- Source material
_ _ _ _ _

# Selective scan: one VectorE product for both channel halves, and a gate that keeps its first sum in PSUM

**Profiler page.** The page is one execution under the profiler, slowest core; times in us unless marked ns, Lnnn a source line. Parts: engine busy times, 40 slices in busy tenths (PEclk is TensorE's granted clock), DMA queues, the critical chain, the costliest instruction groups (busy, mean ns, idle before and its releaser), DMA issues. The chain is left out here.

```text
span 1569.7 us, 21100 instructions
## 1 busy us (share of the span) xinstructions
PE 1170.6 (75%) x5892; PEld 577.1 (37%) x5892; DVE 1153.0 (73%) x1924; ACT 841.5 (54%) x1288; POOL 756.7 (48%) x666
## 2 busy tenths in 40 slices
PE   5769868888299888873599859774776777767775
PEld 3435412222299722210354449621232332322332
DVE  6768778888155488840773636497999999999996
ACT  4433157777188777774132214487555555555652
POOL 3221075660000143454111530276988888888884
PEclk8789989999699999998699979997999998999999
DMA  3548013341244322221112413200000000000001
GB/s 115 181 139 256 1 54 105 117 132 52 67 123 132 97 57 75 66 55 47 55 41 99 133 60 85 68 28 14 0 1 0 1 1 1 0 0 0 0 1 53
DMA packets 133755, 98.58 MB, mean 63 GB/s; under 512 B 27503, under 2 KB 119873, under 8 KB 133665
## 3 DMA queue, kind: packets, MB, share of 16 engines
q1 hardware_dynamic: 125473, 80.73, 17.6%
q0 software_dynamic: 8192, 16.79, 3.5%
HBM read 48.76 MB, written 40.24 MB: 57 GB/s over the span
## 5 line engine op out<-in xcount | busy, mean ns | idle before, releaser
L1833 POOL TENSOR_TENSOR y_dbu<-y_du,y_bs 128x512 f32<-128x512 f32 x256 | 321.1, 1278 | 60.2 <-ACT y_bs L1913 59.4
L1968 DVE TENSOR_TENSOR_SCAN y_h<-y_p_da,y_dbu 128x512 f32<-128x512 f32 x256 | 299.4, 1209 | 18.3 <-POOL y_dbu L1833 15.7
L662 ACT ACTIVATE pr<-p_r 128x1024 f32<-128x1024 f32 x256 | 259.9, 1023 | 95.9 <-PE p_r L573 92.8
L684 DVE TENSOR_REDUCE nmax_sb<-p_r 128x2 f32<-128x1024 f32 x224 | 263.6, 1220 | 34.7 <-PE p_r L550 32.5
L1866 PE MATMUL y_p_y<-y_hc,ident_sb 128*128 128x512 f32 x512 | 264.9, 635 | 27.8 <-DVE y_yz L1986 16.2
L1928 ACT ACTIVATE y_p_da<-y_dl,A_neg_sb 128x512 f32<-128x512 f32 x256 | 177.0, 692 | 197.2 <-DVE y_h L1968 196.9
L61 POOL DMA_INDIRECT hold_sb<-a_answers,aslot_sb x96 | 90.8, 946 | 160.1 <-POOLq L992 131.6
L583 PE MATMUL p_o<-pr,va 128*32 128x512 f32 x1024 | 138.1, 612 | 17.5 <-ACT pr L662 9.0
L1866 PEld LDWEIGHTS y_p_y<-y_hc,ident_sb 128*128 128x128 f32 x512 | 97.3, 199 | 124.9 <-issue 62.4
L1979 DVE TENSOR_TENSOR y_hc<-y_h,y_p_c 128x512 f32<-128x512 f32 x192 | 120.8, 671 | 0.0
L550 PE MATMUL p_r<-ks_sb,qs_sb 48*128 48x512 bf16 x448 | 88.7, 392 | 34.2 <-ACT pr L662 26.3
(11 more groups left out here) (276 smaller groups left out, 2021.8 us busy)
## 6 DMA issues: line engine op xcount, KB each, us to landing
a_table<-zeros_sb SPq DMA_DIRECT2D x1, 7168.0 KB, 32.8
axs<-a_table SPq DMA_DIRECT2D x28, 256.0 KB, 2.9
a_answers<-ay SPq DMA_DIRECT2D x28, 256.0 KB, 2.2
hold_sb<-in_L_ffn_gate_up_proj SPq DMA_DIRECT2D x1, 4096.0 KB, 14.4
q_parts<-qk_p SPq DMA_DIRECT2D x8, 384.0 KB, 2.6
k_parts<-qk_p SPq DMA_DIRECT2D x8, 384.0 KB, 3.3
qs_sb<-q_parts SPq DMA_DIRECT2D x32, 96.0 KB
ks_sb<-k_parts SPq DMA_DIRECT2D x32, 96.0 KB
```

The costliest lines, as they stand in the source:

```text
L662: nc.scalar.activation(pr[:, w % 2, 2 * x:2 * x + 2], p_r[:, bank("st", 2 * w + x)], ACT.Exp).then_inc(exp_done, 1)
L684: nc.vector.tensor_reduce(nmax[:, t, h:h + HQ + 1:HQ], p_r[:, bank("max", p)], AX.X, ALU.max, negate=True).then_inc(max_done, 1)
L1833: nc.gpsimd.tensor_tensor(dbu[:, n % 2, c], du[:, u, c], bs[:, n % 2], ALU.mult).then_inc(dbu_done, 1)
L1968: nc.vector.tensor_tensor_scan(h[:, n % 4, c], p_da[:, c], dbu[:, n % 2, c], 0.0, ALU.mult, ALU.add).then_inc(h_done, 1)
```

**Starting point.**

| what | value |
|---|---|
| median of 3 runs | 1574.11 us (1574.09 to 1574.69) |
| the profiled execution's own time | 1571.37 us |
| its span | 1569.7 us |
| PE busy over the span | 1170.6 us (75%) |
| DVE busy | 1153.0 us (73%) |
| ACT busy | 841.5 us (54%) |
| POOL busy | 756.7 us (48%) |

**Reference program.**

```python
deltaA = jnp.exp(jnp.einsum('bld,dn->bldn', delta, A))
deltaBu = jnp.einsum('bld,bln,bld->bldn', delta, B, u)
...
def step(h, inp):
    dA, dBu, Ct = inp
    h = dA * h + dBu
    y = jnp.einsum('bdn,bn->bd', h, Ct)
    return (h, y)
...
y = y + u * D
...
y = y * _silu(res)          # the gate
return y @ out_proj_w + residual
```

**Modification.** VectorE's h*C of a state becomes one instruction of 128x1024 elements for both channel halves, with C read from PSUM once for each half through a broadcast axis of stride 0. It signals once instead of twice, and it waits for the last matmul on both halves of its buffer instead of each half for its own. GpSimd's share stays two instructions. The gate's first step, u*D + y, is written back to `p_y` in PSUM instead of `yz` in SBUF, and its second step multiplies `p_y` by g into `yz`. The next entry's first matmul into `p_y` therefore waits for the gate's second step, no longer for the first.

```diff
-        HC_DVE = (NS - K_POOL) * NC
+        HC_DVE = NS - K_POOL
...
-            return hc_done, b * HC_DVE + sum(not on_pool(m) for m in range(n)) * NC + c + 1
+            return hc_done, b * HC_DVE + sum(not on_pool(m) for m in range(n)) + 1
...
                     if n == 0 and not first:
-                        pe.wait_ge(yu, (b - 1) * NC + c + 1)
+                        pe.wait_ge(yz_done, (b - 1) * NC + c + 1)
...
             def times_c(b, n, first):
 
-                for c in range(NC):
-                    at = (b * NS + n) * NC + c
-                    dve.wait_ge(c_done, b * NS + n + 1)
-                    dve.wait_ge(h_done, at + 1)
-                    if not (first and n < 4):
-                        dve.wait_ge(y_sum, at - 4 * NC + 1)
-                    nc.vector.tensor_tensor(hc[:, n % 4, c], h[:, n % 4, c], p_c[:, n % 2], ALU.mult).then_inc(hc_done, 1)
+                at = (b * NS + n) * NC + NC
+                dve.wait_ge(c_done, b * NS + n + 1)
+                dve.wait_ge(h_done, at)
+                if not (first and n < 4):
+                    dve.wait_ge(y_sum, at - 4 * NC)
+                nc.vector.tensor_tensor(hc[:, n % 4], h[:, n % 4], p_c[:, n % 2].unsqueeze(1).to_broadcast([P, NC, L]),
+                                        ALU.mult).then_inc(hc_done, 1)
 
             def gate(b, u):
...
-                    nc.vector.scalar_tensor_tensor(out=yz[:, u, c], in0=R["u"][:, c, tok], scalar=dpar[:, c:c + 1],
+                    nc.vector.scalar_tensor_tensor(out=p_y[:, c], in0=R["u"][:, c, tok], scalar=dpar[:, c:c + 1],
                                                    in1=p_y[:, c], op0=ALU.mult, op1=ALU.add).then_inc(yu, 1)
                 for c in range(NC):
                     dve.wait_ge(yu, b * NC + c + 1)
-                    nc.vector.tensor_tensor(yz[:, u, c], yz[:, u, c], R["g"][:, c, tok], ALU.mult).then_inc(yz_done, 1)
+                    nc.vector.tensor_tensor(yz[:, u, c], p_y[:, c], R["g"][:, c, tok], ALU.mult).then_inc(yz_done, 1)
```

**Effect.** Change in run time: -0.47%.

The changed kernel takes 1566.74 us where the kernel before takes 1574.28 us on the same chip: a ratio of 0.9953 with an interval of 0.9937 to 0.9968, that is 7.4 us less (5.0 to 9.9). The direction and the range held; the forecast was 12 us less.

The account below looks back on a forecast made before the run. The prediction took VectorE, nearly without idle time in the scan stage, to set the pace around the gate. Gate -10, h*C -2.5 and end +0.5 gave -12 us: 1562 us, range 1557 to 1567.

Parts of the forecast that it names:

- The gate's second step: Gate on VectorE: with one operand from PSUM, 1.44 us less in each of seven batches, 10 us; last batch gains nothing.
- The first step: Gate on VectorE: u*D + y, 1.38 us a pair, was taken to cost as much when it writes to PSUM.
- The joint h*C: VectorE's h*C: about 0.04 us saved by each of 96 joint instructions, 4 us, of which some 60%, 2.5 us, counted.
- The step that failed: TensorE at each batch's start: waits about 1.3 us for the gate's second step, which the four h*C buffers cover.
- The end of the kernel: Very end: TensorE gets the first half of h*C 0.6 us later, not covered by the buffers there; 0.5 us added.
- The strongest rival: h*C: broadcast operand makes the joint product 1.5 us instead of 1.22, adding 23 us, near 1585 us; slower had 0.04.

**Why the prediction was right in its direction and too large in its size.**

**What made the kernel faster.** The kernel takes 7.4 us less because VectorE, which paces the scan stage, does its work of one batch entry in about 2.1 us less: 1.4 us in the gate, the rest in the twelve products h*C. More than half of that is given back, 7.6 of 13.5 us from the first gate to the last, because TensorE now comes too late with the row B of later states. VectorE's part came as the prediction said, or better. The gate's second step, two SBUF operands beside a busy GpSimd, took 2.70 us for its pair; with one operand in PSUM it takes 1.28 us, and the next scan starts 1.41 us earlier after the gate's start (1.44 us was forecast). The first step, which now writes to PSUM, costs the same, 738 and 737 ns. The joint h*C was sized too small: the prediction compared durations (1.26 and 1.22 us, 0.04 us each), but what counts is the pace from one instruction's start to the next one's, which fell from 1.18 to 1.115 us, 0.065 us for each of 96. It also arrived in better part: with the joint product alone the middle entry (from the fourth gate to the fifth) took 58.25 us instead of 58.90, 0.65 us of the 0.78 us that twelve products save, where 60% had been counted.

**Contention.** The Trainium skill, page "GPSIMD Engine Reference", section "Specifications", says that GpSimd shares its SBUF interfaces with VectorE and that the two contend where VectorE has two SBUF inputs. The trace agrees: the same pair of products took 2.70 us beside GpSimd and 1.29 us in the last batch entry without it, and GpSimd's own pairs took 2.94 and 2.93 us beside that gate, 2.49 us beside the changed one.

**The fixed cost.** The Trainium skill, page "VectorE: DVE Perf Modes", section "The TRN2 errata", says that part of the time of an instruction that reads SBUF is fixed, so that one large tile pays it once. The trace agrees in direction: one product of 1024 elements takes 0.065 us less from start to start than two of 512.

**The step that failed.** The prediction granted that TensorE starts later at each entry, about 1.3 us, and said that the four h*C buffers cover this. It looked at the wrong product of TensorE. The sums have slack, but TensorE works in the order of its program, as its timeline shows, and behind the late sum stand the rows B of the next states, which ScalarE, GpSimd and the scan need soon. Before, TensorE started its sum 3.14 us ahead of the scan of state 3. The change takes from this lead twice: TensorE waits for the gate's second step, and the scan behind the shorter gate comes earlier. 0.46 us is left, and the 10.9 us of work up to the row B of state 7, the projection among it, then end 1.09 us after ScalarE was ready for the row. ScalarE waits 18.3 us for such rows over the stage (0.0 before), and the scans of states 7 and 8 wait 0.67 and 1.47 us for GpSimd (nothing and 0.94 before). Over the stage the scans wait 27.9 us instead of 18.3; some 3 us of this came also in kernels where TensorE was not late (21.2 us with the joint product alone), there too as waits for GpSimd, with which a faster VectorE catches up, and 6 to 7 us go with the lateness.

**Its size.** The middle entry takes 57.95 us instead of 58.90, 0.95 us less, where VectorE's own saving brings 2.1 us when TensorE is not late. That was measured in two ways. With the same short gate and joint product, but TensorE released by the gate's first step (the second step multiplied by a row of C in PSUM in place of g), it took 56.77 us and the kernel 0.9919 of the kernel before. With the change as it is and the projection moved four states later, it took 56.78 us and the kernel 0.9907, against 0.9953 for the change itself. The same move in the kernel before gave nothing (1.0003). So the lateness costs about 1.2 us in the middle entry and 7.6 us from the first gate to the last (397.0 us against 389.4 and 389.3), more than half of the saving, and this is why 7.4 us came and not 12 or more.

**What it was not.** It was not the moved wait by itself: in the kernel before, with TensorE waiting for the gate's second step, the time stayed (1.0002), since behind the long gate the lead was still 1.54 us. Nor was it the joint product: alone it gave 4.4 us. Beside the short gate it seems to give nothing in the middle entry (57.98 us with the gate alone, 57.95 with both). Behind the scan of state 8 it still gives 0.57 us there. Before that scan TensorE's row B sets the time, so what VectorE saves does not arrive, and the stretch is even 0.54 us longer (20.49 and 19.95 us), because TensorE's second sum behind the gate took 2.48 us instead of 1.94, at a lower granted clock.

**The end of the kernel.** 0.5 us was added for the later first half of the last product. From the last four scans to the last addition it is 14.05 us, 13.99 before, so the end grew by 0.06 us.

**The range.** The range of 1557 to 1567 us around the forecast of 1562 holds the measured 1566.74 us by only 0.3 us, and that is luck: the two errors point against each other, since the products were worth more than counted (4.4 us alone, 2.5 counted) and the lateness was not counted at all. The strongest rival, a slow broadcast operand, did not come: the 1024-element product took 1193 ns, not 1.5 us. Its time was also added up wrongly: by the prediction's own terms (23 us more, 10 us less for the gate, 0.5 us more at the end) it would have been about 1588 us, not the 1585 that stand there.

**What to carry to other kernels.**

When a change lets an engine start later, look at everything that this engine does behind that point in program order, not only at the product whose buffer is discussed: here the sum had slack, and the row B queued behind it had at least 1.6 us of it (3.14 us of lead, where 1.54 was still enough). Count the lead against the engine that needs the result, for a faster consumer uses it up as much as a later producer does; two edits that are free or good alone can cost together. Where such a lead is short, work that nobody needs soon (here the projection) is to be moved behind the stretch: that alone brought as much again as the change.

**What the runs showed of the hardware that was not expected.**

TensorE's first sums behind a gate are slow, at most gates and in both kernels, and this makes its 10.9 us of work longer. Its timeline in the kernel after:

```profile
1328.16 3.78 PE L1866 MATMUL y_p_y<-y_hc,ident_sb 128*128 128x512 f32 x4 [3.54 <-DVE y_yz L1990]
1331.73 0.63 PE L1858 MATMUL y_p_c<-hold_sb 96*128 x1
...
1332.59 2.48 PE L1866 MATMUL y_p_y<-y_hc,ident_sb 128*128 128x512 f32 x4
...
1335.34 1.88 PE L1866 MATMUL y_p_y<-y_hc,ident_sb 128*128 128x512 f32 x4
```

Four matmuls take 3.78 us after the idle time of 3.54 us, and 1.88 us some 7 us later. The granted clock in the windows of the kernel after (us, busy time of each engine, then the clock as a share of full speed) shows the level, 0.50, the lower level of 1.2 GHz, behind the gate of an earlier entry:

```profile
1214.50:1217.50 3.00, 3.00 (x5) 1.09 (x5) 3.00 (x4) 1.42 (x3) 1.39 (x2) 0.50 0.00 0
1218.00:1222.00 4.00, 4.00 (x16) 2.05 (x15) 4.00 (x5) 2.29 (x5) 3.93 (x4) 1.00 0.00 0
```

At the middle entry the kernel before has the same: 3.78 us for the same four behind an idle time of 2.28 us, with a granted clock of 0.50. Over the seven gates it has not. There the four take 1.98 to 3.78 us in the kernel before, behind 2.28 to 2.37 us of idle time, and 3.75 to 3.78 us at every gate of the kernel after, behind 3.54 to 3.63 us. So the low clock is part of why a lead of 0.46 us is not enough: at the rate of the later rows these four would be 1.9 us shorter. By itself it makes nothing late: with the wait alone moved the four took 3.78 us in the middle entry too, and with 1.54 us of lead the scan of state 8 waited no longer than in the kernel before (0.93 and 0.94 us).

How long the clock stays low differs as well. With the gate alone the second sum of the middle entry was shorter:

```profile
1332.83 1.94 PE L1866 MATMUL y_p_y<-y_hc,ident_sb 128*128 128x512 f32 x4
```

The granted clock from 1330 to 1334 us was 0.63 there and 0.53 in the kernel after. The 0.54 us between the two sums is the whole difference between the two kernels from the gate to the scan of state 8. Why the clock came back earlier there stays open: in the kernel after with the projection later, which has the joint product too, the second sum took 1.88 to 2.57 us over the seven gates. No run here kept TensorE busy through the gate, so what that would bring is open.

_ _ _ _ _

- Activity
Search the records for the string "packets", and copy every line that holds it.

- Reply to the task
DMA packets 133755, 98.58 MB, mean 63 GB/s; under 512 B 27503, under 2 KB 119873, under 8 KB 133665
## 3 DMA queue, kind: packets, MB, share of 16 engines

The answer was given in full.